## Work to complete
Repeat the entries below exactly. Begin with the first line and end with the line that contains "- Hunk 3 deletes".

## Data for this exercise
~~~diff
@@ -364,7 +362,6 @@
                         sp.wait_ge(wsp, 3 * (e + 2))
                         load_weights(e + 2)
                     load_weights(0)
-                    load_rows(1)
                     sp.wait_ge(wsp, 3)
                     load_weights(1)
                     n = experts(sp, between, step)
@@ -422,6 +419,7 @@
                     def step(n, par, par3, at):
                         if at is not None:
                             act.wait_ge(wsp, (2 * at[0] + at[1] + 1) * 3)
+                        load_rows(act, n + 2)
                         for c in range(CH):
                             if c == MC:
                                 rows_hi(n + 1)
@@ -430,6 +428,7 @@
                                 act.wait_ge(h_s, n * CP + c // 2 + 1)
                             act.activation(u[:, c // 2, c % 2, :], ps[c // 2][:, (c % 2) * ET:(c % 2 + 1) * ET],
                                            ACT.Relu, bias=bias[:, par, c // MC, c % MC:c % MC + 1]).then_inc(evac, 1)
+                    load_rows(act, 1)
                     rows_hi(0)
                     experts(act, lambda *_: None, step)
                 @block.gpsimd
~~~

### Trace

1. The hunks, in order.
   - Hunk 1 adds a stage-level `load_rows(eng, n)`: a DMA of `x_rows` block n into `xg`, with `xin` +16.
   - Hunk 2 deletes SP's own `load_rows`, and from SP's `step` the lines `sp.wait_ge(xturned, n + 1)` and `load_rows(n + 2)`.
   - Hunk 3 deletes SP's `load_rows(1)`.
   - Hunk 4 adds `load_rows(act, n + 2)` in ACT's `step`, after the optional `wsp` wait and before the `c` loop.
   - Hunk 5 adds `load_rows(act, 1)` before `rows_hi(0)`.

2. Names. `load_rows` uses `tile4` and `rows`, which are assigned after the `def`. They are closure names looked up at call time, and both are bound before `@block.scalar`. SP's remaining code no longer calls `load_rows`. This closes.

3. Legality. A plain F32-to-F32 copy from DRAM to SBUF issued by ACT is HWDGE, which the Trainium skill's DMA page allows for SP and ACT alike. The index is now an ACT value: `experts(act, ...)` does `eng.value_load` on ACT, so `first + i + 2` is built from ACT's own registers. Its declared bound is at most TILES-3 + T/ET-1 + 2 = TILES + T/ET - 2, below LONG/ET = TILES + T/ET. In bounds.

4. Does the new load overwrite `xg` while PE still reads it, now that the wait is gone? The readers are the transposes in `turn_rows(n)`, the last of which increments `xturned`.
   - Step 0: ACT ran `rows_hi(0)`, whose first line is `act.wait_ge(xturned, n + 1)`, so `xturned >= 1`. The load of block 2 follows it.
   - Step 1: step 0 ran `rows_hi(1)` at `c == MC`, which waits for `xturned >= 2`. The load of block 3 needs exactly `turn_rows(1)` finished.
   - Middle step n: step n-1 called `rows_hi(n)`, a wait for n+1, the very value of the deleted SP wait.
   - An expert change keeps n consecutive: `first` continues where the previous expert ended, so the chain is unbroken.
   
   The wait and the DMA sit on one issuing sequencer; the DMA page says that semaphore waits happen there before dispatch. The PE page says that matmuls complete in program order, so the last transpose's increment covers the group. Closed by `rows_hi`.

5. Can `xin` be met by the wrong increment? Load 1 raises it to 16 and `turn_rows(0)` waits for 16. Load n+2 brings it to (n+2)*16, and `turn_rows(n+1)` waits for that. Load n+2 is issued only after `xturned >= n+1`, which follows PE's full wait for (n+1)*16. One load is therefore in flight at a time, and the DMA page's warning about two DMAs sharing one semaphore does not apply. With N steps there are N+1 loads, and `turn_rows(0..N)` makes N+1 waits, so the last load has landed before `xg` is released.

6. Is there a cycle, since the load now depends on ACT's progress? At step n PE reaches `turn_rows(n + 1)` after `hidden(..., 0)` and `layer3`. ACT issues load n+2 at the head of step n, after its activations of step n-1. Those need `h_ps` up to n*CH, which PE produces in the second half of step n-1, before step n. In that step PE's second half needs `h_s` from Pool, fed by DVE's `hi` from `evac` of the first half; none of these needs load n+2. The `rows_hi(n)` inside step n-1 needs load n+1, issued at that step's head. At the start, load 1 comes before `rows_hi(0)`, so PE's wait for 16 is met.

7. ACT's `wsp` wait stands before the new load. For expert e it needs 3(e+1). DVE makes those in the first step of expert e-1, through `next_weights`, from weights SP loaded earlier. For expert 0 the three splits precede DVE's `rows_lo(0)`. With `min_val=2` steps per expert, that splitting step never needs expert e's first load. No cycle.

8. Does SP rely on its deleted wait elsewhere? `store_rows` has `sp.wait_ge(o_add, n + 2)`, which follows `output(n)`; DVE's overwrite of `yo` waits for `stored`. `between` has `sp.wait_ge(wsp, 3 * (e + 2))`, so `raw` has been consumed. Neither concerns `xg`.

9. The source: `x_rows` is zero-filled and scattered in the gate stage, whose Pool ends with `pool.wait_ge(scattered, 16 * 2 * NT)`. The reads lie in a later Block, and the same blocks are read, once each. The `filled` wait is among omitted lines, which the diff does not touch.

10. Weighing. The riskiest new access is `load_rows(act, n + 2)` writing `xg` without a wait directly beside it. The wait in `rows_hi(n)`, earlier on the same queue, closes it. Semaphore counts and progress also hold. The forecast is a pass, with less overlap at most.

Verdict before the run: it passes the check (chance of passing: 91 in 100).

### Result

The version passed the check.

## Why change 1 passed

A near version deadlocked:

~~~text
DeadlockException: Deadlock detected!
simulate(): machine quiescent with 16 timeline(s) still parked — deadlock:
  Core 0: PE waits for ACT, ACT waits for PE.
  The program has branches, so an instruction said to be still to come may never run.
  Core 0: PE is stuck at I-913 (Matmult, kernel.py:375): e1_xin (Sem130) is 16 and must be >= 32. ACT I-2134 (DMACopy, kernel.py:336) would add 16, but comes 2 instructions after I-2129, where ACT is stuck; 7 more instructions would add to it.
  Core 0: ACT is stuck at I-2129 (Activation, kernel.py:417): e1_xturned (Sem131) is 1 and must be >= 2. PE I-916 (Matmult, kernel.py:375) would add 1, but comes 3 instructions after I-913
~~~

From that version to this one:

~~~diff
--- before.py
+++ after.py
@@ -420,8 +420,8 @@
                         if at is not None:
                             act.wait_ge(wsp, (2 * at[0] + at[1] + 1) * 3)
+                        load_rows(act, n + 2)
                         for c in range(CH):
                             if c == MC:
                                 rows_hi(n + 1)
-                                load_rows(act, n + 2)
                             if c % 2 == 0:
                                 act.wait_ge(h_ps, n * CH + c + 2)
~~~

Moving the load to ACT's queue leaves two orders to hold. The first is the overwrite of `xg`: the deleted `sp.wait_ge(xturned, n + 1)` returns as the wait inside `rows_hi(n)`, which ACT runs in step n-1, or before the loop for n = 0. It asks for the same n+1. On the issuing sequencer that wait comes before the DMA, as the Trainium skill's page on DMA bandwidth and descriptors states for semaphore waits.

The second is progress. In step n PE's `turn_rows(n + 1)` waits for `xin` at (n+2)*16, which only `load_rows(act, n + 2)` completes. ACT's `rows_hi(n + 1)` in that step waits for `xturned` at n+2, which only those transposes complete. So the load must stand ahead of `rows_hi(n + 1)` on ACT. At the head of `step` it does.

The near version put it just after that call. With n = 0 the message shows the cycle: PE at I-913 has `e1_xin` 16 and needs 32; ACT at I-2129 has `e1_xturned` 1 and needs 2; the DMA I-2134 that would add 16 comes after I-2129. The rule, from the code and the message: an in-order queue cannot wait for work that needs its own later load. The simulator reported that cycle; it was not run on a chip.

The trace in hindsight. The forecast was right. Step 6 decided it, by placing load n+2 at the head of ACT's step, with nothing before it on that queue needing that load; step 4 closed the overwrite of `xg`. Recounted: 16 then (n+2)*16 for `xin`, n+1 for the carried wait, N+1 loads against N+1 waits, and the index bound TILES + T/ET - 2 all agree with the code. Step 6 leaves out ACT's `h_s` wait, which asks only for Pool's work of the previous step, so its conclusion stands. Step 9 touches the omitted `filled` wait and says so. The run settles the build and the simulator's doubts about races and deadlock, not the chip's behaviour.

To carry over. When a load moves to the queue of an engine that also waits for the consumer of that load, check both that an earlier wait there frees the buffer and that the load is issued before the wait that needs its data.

## Task result
~~~diff
@@ -364,7 +362,6 @@
                         sp.wait_ge(wsp, 3 * (e + 2))
                         load_weights(e + 2)
                     load_weights(0)
-                    load_rows(1)
                     sp.wait_ge(wsp, 3)
                     load_weights(1)
                     n = experts(sp, between, step)
@@ -422,6 +419,7 @@
                     def step(n, par, par3, at):
                         if at is not None:
                             act.wait_ge(wsp, (2 * at[0] + at[1] + 1) * 3)
+                        load_rows(act, n + 2)
                         for c in range(CH):
                             if c == MC:
                                 rows_hi(n + 1)
@@ -430,6 +428,7 @@
                                 act.wait_ge(h_s, n * CP + c // 2 + 1)
                             act.activation(u[:, c // 2, c % 2, :], ps[c // 2][:, (c % 2) * ET:(c % 2 + 1) * ET],
                                            ACT.Relu, bias=bias[:, par, c // MC, c % MC:c % MC + 1]).then_inc(evac, 1)
+                    load_rows(act, 1)
                     rows_hi(0)
                     experts(act, lambda *_: None, step)
                 @block.gpsimd
~~~

### Trace

1. The hunks, in order.
   - Hunk 1 adds a stage-level `load_rows(eng, n)`: a DMA of `x_rows` block n into `xg`, with `xin` +16.
   - Hunk 2 deletes SP's own `load_rows`, and from SP's `step` the lines `sp.wait_ge(xturned, n + 1)` and `load_rows(n + 2)`.
   - Hunk 3 deletes SP's `load_rows(1)`.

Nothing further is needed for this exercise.